New cannabis brands seemingly launch every day, but how many of those products stay on shelves depends on more than just seasonality.
A report by sale tracking firm Headset found that cannabis brands coming into the fold see “significantly” shorter lifecycles these days.
Headset analyzed distinct brand launches in the first month of every year since 2020 and whether those brands recorded a sale after the following December. The analysis did not include house brands or vertically integrated products.
Overall, around 17% of new U.S. cannabis products that launched in January 2022 managed to survive through the end of the year, reflecting a greater slowdown in overall consumer spending especially in mature markets.
But trends aren’t monolithic across the cohort of markets. U.S. legacy markets show divergent trends when looking at brand survival rates in emerging U.S. markets and even Canadian markets.
“This context is important to understand when analyzing new product launches, which are very much a function of their own environment,” the report said.
Headset data showed that U.S. legacy markets have experienced a sales bell curve with declining growth in the last 18 months, as artificial demand cools off now and states deal with crowded supply sides. Annual new product count has decreased in those mature markets over the last two years, too.
The firm said that the downward trend will likely persist through 2023 as the market tries to figure out how many products it can accommodate.
At the same time, Canadian and U.S. emerging markets have experienced rising sales, “which closely relates to the growth rate in new products released over the last few years.”
The trend even holds in markets that are seeing price compression across retail offerings.

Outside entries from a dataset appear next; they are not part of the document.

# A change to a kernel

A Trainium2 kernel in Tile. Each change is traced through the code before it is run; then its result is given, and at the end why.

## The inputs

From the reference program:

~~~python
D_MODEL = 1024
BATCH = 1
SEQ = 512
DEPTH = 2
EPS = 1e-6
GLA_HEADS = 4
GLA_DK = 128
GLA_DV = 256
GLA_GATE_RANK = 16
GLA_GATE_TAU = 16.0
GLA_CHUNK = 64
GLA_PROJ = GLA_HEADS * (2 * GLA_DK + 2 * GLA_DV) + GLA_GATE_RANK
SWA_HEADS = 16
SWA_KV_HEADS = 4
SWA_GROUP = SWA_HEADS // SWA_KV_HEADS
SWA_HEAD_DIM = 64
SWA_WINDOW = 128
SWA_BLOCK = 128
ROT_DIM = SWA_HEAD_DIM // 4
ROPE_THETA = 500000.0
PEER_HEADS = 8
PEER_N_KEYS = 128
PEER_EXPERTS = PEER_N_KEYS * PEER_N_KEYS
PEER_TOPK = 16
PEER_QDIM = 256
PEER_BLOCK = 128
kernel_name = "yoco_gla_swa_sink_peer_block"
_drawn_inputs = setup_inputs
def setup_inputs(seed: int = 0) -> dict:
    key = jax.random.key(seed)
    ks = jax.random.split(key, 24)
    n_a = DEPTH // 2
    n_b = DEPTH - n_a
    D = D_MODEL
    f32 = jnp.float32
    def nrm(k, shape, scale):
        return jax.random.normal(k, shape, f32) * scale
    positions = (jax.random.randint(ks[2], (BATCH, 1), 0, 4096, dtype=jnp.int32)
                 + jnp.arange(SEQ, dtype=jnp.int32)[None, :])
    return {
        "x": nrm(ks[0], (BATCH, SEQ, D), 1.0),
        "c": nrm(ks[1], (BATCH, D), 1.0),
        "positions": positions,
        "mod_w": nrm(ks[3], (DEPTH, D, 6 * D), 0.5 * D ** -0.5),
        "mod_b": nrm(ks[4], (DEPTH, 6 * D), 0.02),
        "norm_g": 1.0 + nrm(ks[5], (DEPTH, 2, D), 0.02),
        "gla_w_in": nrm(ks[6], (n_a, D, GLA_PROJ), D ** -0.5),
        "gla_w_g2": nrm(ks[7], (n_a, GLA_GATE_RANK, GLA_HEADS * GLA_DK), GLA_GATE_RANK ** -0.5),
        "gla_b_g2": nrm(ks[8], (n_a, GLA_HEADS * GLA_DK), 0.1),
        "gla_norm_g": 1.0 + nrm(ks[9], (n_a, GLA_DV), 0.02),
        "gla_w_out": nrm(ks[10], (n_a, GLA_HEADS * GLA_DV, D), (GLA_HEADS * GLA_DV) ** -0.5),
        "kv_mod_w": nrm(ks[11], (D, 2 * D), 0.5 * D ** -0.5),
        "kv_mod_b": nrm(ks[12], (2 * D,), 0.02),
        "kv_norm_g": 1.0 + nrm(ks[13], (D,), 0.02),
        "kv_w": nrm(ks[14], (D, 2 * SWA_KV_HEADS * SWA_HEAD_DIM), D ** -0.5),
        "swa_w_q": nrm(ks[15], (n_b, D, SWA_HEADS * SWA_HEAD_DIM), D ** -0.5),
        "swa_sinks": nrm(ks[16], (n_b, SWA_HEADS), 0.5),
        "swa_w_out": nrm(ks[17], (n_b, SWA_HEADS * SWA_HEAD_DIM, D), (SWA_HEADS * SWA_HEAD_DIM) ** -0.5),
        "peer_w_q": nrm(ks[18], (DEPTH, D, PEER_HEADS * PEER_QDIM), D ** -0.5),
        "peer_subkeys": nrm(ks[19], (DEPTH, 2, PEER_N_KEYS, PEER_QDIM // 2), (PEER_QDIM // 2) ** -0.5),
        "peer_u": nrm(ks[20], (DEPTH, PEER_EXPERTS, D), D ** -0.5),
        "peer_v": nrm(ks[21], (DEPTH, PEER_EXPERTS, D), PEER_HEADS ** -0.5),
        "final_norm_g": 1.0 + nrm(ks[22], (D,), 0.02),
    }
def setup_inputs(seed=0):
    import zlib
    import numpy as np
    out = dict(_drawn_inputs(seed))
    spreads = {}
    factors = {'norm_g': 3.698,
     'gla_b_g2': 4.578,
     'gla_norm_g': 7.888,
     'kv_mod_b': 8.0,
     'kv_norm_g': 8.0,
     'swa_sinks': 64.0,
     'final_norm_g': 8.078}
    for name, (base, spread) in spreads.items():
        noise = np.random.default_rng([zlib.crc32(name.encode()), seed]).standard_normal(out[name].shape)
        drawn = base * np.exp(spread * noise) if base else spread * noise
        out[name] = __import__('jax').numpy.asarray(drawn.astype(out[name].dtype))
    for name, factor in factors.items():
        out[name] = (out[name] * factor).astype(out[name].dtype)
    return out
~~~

For example, cannabis data firm BDSA found that Missouri saw the number of active brands skyrocket nearly two-thirds in the first nine months of 2022, and revenue growth has continued despite average retail prices plummeting 40% since September 2021.

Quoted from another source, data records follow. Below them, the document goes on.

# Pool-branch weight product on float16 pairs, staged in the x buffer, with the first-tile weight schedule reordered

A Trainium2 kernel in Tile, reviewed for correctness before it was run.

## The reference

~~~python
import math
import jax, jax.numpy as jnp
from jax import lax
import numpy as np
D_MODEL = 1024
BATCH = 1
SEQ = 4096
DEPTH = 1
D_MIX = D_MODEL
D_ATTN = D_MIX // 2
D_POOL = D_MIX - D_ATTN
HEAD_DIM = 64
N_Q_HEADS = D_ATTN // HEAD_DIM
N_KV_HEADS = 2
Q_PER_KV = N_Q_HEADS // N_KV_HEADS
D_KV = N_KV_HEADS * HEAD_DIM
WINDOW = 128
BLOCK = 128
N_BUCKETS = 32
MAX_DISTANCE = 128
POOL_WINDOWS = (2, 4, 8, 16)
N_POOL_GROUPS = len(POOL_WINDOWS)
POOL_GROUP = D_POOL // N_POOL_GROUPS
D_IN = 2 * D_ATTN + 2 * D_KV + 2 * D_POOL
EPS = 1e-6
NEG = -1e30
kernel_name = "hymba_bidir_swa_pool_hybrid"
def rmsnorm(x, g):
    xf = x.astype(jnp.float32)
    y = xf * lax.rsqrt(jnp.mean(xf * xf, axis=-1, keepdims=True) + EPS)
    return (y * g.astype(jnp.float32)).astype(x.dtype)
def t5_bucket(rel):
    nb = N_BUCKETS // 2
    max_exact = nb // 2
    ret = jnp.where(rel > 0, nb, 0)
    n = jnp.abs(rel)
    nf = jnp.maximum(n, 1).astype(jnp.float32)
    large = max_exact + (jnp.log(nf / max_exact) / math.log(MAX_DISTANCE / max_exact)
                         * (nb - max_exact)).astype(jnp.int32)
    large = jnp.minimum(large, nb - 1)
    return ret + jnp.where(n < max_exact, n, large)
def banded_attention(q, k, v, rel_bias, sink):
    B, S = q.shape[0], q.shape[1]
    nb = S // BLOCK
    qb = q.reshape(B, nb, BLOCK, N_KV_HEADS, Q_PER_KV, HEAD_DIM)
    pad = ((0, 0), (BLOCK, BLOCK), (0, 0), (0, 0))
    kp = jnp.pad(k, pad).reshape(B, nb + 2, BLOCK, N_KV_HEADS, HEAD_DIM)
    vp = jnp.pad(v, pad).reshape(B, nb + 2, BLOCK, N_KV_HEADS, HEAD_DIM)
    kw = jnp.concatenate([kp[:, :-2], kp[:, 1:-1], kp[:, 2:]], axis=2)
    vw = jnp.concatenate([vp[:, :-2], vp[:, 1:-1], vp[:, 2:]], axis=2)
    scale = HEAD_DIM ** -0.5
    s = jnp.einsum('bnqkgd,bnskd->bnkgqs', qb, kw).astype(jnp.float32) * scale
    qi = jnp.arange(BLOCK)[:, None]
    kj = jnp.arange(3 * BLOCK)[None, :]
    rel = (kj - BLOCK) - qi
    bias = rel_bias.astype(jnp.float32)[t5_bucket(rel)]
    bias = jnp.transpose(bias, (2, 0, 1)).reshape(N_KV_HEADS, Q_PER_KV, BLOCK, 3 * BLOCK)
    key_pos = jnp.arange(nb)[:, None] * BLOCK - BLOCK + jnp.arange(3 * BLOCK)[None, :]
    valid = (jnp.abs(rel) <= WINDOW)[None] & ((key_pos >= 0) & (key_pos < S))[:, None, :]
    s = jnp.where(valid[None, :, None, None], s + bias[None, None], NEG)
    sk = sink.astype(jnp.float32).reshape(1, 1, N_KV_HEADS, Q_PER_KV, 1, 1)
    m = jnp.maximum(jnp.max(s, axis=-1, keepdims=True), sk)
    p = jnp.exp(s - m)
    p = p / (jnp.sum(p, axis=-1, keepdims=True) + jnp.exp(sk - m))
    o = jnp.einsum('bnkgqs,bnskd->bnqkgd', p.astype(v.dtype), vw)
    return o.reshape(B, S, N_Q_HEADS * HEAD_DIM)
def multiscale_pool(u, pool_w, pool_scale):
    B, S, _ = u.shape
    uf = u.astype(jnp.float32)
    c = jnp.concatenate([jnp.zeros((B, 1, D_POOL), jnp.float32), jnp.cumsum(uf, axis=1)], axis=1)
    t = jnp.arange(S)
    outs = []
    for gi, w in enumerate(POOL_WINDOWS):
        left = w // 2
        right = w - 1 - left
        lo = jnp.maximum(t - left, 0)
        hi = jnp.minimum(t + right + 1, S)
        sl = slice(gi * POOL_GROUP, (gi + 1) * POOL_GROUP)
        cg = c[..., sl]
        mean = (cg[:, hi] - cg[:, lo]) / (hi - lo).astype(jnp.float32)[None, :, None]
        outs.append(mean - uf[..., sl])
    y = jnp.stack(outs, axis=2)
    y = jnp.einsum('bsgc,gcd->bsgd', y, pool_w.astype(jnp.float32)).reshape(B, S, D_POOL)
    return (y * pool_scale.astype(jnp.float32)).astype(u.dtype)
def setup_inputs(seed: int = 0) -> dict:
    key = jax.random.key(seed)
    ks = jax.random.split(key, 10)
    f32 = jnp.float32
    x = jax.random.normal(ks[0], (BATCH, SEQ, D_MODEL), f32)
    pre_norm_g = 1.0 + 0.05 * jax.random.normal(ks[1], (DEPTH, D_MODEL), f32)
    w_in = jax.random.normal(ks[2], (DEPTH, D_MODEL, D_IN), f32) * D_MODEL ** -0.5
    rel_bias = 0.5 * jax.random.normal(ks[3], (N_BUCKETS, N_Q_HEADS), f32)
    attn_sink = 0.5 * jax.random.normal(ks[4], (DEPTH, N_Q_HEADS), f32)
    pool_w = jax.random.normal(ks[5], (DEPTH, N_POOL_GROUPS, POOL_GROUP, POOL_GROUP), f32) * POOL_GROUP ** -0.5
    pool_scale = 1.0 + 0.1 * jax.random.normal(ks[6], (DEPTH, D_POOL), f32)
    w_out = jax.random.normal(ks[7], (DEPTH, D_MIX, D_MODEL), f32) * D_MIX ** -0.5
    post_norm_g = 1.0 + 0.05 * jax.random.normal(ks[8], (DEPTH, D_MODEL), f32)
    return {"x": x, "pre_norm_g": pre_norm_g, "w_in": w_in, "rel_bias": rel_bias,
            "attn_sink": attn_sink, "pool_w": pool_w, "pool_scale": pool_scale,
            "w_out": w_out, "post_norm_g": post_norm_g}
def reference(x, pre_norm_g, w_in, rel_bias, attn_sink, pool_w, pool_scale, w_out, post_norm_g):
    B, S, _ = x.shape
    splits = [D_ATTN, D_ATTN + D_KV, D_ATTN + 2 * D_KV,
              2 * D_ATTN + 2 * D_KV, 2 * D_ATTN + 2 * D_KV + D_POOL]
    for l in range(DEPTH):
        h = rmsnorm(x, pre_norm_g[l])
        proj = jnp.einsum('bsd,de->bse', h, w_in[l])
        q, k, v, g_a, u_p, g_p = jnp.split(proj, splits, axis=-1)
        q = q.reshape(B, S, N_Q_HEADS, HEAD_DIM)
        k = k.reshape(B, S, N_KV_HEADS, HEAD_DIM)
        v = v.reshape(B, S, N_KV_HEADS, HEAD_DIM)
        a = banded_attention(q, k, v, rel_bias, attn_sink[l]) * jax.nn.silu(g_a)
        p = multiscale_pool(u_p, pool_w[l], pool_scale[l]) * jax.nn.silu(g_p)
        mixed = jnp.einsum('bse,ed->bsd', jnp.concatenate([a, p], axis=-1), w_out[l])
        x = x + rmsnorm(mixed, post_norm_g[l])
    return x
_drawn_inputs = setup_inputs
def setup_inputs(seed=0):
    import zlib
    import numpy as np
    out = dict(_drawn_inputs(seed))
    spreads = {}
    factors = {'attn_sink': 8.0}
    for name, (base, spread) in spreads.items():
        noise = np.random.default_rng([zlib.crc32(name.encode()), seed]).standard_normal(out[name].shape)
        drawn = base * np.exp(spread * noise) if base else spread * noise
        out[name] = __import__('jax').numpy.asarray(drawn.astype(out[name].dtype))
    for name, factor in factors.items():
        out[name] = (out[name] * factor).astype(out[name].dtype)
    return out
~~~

However, one category in mature markets stands isn’t doing so shabby. Only pre-rolls saw an increase in the launch of new products across mature markets.
“This is consistent with the category’s growing popularity among consumers, which brands have seen as an opportunity for investment and product innovation,” Headset wrote.
Market conditions, rather than seasonality, has dictated the timing of new cannabis brand launches.
In 2020, when U.S. legacy markets saw consumption spike due to the pandemic, sales hit their highest point in August that year, the same month that new product debuts also peaked. Nearly 57% of all new products hit the market between May and October.
“This differs from U.S. emerging markets and Canadian markets which have maintained steadier growth in sales and new product launches,” the firm said, where new products have been released mostly in the later halves of 2020 and 2021.
In emerging markets, new products launched at the start of 2020 benefited from first-to-market advantage with three of every four of those new products surviving through the year, the firm found.
Nearly 29% of those products are still on the market now. The number of new products showing up in stores rose “significantly” in 2021.
“As a result, the share of new products surviving 12 months dropped to 41.1% and then 17.2% in 2022, matching what we see for survivability in legacy markets.”